* _EXERCISE DETAILS_
Reply only with how many lines below contain "loads".

* _MATERIAL FOR THIS EXERCISE_
────

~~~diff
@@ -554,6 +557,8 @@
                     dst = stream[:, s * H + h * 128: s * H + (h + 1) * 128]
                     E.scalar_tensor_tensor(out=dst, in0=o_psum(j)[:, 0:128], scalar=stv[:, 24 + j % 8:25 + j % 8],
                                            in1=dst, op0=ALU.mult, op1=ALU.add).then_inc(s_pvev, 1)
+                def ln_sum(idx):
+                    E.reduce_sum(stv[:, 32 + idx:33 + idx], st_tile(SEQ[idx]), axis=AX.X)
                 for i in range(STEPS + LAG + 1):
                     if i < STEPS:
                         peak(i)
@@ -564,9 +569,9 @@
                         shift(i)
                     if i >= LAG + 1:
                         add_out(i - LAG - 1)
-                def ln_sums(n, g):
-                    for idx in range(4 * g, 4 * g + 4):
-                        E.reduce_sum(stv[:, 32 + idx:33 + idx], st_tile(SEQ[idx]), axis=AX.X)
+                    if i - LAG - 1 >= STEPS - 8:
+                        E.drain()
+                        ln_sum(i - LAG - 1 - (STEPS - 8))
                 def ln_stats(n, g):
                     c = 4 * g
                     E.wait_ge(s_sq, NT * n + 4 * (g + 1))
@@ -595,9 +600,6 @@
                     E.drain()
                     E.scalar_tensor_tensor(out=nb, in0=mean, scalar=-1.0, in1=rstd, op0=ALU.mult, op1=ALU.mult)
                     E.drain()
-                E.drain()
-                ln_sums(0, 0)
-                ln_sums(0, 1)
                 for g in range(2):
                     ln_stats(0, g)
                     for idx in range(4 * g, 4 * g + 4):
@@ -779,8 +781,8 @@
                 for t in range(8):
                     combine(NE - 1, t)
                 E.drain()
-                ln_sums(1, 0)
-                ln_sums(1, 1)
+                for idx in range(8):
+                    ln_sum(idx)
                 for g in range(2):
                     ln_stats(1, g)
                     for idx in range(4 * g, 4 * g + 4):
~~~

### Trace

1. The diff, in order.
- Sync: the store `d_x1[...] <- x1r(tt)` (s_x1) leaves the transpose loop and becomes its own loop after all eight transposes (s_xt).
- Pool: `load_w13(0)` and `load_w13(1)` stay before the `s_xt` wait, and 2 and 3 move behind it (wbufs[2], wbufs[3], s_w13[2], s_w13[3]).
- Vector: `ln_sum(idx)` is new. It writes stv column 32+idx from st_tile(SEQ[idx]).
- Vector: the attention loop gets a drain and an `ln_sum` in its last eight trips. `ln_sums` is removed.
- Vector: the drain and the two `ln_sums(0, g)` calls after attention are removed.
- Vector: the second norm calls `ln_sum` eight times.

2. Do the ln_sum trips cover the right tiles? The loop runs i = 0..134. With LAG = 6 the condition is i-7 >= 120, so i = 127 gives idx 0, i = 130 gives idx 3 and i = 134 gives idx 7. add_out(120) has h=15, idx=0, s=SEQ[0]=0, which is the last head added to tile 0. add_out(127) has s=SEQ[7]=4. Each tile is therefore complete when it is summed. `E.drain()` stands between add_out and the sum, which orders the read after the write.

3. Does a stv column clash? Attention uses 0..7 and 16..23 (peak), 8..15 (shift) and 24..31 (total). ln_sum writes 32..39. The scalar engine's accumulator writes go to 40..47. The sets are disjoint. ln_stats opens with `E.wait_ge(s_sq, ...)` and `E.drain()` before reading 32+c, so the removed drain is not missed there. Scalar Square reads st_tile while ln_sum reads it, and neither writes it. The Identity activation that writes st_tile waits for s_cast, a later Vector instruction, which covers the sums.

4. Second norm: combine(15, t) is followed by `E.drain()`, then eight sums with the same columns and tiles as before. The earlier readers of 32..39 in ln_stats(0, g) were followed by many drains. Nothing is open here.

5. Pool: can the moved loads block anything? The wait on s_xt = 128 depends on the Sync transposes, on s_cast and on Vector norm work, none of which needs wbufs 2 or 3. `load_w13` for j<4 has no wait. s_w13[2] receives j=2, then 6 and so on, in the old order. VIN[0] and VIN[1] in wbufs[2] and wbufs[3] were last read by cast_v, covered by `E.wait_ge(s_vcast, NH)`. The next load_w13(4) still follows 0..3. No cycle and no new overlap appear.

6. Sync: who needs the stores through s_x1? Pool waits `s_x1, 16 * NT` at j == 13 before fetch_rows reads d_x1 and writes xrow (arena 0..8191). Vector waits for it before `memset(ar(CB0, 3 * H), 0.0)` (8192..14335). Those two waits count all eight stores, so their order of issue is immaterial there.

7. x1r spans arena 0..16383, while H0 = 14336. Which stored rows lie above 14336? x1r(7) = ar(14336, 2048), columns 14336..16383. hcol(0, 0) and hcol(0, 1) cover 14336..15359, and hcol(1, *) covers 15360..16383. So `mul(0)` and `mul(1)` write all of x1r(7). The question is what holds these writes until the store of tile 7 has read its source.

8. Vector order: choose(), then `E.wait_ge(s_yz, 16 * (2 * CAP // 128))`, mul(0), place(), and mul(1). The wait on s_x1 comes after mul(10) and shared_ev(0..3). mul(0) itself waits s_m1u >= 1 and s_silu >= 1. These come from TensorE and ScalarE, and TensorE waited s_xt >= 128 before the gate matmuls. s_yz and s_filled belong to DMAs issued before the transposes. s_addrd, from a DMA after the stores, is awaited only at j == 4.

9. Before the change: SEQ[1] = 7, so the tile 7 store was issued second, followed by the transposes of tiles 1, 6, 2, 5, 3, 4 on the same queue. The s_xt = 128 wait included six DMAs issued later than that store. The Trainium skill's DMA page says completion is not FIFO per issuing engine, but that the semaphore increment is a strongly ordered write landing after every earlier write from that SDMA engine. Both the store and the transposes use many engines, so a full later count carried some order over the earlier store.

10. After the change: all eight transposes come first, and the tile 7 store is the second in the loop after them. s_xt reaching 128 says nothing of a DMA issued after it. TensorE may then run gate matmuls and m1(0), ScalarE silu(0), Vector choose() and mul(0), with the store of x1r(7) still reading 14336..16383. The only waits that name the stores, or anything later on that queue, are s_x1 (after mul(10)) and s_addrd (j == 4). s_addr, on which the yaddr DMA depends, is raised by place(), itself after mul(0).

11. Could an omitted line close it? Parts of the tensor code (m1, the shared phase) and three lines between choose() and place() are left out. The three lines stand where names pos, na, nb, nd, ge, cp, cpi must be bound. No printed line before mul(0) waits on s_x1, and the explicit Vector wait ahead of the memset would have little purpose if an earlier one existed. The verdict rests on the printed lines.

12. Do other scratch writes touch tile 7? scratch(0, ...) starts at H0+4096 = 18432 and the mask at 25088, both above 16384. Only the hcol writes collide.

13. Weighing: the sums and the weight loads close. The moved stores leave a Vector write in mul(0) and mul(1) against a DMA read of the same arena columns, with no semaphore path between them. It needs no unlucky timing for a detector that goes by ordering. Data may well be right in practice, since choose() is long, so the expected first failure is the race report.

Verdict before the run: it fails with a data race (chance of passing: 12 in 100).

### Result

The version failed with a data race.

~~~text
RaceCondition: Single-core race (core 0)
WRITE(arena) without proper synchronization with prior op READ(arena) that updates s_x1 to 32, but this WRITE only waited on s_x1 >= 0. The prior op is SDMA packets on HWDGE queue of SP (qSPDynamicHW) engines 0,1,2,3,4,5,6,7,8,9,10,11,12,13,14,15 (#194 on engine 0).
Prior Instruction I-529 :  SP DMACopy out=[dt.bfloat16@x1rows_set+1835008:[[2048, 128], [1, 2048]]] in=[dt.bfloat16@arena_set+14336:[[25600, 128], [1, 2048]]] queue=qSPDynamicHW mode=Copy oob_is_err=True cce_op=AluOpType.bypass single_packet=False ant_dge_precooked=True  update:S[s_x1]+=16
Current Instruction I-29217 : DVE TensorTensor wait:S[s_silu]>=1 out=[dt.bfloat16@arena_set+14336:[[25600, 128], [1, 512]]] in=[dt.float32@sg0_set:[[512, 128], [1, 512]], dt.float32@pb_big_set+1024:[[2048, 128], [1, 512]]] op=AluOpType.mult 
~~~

────

* _PROBLEM SOLUTION_
2